YOGYAKARTA, ifakta.co – Pembentukan karakter mahasiswa kini menjadi fokus utama perguruan tinggi. Kondisi ini muncul karena tantangan dunia kampus semakin kompleks. Oleh karena itu, kampus mulai memperkuat pendidikan bela negara sebagai upaya membentuk generasi yang disiplin, tangguh, dan berintegritas.

Sejalan dengan kebijakan tersebut, Asrama Universitas Muhammadiyah Yogyakarta (Unires UMY) mengambil langkah nyata.

Mereka menyelenggarakan Retret Pendidikan Karakter Bela Negara bagi mahasiswa Unires angkatan ke-18. Program ini secara khusus menyasar mahasiswa yang tinggal di asrama sekaligus menjadi bagian dari kontribusi kampus dalam menanamkan nilai kebangsaan.

Iklan

Respons Cepat atas Arahan Pemerintah

Program ini tidak muncul tanpa dasar. Sebaliknya, pihak kampus langsung merespons arahan pemerintah terkait penguatan karakter mahasiswa.

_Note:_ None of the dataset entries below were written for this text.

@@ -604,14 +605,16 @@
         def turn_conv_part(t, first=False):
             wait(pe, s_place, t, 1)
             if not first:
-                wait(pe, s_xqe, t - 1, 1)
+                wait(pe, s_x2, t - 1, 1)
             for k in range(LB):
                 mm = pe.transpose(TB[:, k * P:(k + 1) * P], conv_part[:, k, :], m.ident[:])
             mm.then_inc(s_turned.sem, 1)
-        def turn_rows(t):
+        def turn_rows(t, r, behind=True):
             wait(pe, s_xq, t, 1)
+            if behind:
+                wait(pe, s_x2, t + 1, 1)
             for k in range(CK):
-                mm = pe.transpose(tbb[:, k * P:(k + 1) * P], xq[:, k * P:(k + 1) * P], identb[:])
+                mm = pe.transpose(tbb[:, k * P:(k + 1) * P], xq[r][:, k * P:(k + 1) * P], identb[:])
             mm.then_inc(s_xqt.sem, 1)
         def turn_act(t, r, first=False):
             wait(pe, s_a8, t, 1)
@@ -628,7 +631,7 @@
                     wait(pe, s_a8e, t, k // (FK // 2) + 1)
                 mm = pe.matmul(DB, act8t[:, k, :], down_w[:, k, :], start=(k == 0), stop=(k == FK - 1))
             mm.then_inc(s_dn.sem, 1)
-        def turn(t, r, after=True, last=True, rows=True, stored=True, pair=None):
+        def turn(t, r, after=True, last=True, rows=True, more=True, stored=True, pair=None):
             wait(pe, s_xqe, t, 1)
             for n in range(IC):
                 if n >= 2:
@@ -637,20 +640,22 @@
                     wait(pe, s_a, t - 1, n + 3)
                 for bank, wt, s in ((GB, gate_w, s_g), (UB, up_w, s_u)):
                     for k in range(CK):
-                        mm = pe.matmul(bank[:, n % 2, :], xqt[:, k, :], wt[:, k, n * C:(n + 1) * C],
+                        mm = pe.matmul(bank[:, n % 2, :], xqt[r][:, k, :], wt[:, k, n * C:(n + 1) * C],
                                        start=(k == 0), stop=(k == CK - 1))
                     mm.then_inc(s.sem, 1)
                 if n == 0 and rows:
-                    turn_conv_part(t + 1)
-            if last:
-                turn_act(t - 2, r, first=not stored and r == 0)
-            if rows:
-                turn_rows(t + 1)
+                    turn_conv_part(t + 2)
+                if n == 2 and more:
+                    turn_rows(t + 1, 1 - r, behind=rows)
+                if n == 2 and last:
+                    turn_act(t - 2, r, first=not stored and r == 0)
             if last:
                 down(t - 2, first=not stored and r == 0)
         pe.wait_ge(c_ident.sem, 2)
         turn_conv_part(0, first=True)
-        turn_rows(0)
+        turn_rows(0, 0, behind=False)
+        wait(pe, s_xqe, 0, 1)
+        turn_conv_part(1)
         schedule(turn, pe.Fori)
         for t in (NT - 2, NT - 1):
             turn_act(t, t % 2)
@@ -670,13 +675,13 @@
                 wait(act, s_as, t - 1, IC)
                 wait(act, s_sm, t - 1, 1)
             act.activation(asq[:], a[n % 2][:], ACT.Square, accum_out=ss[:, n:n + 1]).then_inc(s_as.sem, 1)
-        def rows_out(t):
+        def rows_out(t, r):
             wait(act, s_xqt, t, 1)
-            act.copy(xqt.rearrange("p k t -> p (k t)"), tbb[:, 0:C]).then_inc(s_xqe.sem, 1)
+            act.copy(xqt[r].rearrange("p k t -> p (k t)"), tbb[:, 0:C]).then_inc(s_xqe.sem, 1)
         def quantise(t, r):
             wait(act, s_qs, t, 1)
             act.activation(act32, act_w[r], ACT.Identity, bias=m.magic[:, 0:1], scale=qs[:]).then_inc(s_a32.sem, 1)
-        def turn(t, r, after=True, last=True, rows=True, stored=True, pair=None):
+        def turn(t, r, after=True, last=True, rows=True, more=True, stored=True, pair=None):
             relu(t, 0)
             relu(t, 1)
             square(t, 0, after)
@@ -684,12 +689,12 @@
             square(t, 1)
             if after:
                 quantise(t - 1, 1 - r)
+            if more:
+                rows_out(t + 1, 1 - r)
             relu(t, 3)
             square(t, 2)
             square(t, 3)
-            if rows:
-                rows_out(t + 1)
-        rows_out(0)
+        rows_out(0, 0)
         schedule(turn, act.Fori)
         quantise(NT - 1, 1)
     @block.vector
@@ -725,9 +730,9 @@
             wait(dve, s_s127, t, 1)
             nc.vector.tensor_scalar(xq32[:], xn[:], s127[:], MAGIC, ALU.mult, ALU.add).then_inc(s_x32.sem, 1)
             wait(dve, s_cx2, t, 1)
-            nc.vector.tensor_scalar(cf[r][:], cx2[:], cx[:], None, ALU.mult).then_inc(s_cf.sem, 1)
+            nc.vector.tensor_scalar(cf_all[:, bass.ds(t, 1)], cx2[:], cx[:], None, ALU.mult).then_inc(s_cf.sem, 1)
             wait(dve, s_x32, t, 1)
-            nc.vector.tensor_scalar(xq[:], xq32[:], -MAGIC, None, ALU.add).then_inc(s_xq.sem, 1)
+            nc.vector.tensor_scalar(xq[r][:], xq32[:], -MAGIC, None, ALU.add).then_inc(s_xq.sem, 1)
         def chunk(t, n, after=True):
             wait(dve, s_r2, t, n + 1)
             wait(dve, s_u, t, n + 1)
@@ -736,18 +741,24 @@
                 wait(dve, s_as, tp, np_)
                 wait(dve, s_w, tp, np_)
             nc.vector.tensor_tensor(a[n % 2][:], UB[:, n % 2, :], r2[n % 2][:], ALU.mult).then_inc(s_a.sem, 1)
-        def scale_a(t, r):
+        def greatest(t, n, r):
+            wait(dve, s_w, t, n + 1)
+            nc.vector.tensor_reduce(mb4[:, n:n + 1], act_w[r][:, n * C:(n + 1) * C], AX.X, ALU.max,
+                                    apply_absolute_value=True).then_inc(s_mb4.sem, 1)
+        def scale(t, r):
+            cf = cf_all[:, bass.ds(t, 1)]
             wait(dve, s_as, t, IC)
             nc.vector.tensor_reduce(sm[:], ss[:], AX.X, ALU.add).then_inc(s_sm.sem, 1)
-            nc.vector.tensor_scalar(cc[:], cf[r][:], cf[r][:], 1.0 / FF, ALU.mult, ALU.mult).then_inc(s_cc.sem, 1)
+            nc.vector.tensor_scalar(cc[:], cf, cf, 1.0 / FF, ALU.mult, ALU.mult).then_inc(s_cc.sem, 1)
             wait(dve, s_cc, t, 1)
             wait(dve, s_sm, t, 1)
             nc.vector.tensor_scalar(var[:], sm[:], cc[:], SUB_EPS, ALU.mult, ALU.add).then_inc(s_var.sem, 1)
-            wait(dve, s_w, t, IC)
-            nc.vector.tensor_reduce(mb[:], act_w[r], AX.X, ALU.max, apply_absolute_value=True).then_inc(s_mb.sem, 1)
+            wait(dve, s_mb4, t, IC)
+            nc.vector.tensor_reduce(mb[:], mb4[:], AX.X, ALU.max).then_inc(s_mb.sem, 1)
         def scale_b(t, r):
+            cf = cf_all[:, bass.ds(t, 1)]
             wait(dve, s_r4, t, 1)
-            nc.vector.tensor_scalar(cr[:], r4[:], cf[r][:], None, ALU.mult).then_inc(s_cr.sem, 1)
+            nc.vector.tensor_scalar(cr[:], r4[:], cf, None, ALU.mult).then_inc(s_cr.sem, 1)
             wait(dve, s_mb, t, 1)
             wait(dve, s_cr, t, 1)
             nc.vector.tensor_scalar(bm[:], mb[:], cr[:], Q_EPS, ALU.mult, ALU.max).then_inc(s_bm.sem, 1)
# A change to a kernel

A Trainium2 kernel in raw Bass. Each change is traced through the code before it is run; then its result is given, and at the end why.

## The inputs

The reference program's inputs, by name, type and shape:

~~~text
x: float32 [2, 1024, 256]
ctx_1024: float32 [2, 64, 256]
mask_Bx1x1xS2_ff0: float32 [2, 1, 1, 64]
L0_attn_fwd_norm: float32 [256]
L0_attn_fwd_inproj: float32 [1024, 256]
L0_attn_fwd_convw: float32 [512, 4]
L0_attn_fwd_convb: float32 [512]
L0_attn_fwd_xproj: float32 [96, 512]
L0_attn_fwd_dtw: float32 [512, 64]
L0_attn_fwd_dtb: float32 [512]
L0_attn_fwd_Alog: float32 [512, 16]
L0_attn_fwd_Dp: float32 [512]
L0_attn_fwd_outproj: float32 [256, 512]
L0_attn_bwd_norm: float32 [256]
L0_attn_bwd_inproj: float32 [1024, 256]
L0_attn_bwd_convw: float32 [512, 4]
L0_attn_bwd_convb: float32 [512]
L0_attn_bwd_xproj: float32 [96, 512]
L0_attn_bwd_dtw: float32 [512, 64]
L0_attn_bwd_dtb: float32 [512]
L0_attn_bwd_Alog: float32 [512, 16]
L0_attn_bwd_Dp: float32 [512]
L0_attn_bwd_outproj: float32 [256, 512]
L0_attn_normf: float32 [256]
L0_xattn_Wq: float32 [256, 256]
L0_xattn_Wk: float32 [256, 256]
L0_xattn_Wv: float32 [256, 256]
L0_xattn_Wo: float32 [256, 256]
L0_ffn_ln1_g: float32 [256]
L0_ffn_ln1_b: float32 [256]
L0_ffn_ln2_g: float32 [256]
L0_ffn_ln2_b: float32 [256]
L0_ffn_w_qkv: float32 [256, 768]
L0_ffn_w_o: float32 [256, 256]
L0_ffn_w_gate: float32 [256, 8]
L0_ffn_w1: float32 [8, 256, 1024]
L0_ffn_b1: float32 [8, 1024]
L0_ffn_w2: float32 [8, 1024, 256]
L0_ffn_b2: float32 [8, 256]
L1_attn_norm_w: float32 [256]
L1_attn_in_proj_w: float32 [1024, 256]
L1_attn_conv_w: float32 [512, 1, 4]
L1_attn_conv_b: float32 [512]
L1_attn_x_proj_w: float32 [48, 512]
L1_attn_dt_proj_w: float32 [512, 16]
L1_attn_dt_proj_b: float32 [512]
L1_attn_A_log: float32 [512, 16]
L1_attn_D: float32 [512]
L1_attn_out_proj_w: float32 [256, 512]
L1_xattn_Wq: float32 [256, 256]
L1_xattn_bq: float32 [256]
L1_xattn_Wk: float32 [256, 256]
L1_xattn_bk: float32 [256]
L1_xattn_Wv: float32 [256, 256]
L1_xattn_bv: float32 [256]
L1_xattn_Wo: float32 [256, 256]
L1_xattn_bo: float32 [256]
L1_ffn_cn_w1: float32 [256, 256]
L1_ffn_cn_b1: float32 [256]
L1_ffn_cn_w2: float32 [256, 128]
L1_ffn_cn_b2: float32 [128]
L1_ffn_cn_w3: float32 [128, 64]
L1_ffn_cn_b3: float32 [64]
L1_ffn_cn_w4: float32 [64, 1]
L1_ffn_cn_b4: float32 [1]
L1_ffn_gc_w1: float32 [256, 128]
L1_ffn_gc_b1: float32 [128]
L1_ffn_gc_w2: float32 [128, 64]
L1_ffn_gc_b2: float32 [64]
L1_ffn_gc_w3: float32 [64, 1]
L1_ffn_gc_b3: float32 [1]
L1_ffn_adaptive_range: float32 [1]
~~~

Kepala Subdirektorat Kepemimpinan dan Kaderisasi UMY, Talqis Nurdianto, menjelaskan bahwa kegiatan ini merupakan tindak lanjut dari kebijakan Menteri Pendidikan Tinggi, Sains, dan Teknologi.

“Program ini adalah respons atas arahan menteri. Kami memilih retret sebagai media pembentukan karakter. UMY mengambil inisiatif untuk melaksanakannya lebih awal karena urgensinya sangat tinggi,” jelas Talqis pada Kamis (16/4).

Dengan demikian, UMY tidak hanya mengikuti kebijakan, tetapi juga bergerak cepat untuk mengimplementasikannya di tingkat kampus.

Pelatihan Intensif di Rindam IV/Diponegoro

Selanjutnya, kegiatan retret ini melibatkan 224 mahasiswa Unires dari berbagai fakultas. Selain itu, lima mahasiswa senior turut mendampingi selama kegiatan berlangsung. Kampus juga mewajibkan seluruh residen asrama mengikuti program ini.

Pelaksanaan retret berlangsung pada 11–12 April 2026 di Rindam IV/Diponegoro, Magelang.

Talqis menegaskan bahwa pemilihan lokasi ini bukan tanpa alasan. Rindam memiliki sistem pelatihan bela negara yang terstruktur secara nasional. Selain itu, instruktur profesional langsung memberikan materi kepada peserta.

Materi yang diberikan mencakup kedisiplinan, wawasan kebangsaan, hingga praktik lapangan. Dengan pendekatan tersebut, mahasiswa tidak hanya memahami teori, tetapi juga langsung mempraktikkan nilai-nilai yang diajarkan.

“Selama 18 tahun Unires berdiri, ini adalah kali pertama kami melaksanakan retret bela negara secara terstruktur,” tuturnya.

Langkah ini sekaligus menunjukkan komitmen UMY dalam mencetak mahasiswa yang tidak hanya unggul secara akademik, tetapi juga memiliki jiwa kepemimpinan yang kuat.

Integrasikan Nilai Islam dan Nasionalisme

Di sisi lain, program retret ini juga menggabungkan berbagai nilai penting. Kampus menanamkan nasionalisme, kedisiplinan, serta solidaritas antar mahasiswa secara bersamaan.

Selain itu, Unires menekankan integrasi antara nilai Islam dan kebangsaan. Pendekatan ini bertujuan membentuk karakter mahasiswa yang seimbang, baik dari sisi spiritual maupun tanggung jawab sebagai warga negara.

“Kami menanamkan nasionalisme sekaligus karakter yang tangguh. Di sisi lain, nilai-nilai Islam tetap menjadi fondasi utama. Dengan begitu, terbentuk pribadi yang seimbang antara spiritualitas dan tanggung jawab sebagai warga negara,” tambah Talqis.

Akan Jadi Program Tahunan

Ke depan, Unires UMY berencana menjadikan retret bela negara sebagai agenda rutin tahunan. Dengan langkah ini, kampus berharap nilai kedisiplinan, kepemimpinan, dan tanggung jawab dapat terus tertanam dalam diri mahasiswa.

Selain itu, program ini diharapkan mampu menjadi bekal penting bagi mahasiswa dalam menghadapi tantangan masa depan, baik di dunia kerja maupun kehidupan bermasyarakat.